Diana rose and paced restlessly up and down before the fire. Enoch rose with her and stood leaning against the tree trunk, watching her with tragic eyes. Finally Diana said:
"I'm not clever at argument, but every woman has a right to fight for her mate. I insist that your reasons for not marrying are chimeras. And if I'm willing to risk marrying the man who may or may not be the son of Luigi's mistress, he should be willing to risk marrying me."
"But, you see, you do admit it's a risk!" exclaimed Enoch.
"No more a risk than marriage always is," declared Diana, with a smile that had no humor in it. "Enoch, let's not be cowardly. Let's 'set the slug horn dauntless to our lips.'"
Enoch covered his eyes with his hands. Cold sweat stood on his brow. All the ugly, menacing suggestions of thirty years crowded his answer to his lips.
"Diana, we must not!" he groaned.
Diana drew a quick breath, then said, "Enoch, I cannot submit tamely to such a decision. I have a friend in Boston who is one of the great psycho-analysts of the country. When I return to Washington in the spring I shall go to see him."
"God! Shall I never be able to bury Minetta Lane?" cried Enoch.
"Not until you dig the grave yourself, my dear! Yours has been a case for a mind specialist, all these years, not a detective. I, for one, refuse to let Minetta Lane ha
g ride me if it is possible to escape it." Suddenly she smiled again. "I'll admit I'm not at all Victorian in my attitude."
"You couldn't be anything that was not fine," returned Enoch sadly. "But I cannot bear to have you buoy yourself with false hopes."
"A drowning woman grasps at straws, I suppose," said Diana, a little brokenly. "Good night, my dearest," and Diana went into the tent, leaving Enoch to ponder heavily over the fire until the cold drove him to his blankets.

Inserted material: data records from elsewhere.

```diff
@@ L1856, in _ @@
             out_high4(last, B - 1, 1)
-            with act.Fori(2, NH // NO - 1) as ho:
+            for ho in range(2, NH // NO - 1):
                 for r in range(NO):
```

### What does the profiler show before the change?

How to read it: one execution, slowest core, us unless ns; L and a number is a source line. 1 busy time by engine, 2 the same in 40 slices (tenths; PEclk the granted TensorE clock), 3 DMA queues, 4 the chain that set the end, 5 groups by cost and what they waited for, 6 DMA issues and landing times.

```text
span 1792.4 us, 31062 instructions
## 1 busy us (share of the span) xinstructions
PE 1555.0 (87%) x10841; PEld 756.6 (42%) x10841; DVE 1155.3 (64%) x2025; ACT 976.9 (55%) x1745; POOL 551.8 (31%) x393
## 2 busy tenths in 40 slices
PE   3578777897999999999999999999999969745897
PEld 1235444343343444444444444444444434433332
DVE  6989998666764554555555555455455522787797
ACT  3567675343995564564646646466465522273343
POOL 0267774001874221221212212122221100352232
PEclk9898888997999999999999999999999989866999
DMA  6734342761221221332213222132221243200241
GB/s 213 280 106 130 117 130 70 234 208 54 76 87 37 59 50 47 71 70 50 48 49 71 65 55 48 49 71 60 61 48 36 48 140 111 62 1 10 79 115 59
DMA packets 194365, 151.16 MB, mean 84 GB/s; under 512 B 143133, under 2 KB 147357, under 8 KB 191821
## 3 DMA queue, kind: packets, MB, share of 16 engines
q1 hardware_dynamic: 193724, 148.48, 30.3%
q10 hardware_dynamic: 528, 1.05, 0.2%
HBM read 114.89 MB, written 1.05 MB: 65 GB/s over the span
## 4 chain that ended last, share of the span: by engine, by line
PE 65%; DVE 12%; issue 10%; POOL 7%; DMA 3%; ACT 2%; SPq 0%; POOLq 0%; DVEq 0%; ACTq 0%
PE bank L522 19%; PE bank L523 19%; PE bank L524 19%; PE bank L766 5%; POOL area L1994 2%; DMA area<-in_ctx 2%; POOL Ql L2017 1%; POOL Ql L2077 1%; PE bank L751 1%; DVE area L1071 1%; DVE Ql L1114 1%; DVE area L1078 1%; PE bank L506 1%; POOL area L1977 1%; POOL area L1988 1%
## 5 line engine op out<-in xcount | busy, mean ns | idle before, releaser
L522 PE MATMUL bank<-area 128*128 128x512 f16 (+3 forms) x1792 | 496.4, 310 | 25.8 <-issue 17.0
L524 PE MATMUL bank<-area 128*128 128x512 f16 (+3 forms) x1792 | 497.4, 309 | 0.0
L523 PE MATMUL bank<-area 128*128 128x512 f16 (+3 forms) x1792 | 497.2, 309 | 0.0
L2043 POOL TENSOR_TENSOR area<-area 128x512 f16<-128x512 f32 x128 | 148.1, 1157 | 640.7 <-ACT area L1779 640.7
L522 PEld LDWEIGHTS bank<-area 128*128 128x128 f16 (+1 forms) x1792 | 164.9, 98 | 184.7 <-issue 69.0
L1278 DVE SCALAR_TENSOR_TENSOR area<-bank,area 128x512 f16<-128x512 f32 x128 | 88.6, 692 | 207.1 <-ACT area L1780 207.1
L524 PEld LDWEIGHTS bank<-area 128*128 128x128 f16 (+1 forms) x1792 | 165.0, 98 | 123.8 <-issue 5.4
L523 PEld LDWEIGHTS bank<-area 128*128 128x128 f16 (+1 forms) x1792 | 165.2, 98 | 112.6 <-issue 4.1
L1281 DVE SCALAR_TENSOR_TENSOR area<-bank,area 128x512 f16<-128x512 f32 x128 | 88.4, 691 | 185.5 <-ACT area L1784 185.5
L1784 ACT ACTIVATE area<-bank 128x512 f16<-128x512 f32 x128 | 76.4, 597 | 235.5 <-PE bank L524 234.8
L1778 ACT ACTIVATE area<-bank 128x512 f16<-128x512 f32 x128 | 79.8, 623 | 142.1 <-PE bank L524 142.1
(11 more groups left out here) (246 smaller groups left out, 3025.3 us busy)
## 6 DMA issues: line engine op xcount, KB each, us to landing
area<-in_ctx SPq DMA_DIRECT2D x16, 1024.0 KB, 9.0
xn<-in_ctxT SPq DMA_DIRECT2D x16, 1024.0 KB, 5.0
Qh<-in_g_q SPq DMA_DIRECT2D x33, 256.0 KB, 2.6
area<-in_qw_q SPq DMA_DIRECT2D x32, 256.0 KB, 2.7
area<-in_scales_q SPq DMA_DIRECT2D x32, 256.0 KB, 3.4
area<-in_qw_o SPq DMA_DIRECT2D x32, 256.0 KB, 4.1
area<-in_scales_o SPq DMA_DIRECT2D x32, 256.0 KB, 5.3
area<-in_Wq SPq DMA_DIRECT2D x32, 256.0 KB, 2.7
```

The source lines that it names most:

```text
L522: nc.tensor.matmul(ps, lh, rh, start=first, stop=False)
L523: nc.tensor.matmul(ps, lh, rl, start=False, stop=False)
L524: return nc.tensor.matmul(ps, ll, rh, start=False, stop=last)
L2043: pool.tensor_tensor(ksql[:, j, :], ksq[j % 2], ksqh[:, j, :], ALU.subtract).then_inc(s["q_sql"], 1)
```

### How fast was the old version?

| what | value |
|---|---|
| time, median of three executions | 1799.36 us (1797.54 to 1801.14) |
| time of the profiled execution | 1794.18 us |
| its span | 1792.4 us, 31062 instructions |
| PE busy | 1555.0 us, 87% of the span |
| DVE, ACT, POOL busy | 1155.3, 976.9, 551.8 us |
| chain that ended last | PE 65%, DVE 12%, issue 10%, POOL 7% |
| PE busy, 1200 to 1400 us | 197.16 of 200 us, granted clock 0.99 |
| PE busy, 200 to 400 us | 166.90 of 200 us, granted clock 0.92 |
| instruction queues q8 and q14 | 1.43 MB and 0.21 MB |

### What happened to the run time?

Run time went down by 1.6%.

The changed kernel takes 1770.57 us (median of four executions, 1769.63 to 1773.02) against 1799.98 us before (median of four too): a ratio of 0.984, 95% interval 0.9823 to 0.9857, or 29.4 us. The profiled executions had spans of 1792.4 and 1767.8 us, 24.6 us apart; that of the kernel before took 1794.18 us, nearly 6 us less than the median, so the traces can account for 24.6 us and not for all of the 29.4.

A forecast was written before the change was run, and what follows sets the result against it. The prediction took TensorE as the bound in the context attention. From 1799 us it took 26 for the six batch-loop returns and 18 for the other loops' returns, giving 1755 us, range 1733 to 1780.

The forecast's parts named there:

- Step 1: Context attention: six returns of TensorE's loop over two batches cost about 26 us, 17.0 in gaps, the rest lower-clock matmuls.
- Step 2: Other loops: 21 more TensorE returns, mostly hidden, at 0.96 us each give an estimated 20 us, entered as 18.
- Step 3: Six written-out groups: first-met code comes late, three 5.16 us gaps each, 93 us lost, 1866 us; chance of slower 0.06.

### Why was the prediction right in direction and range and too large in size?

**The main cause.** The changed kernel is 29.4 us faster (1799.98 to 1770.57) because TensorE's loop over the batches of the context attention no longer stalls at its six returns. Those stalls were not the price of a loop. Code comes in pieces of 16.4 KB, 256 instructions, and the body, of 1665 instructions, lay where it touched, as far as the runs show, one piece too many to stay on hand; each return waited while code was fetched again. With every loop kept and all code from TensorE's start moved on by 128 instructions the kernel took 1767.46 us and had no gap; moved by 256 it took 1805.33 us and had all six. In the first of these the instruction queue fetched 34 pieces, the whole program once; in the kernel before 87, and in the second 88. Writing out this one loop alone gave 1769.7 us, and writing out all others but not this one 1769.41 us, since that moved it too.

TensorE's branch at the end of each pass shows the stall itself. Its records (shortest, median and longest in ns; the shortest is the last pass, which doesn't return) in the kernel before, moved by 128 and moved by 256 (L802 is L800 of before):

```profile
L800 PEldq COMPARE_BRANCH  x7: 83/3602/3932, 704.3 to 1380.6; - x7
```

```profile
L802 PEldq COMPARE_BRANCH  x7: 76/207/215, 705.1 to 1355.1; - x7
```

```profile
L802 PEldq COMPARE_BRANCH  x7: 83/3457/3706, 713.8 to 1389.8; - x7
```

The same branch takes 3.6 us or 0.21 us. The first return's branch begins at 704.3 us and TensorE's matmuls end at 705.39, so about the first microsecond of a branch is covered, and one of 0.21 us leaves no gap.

Breaking camp the next morning was dreary and arduous enough. Snow was still falling, the mules were recalcitrant and a bitter wind had piled drifts in every direction. The four travelers were in a subdued mood, although Enoch heartened himself considerably by urging Diana to remember that they had still to look forward to the trip down Bright Angel.
They floundered through the snow for two heavy hours before Diana looked back at Enoch to say,
"We're only a mile from the cabin now, Enoch!"
"Only a mile!" exclaimed Enoch. "Diana, I wonder what your father will say when he sees me!"
"He thinks you are two thousand miles from here!" laughed Diana. "We'll see what he will say."
"And so," murmured Enoch to himself, "any perfect journey is ended."
* * *
BOOK IV
THE PHANTASM DESTROYED
CHAPTER XV
THE FIRING LINE AGAIN
"When I shall have given you up, Diana, I shall love my own solitude as never before. For you will dwell there and he who has lovely thoughts is never lonely."--_Enoch's Diary_.
The cabin was built of cedar logs. Frank had added to it as necessity arose or his means permitted, and it sprawled pleasantly under the pines, as if it belonged there and enjoyed being there. Na-che gave her peculiar, far-carrying call, some moments before the cabin came into view, and when the little cavalcade jingled up to the door, it was wide open, a ruddy faced, white-haired man standing before it.
"Hello, Diana!" he shouted. "Where in seven thunders have you been! You're a week late!"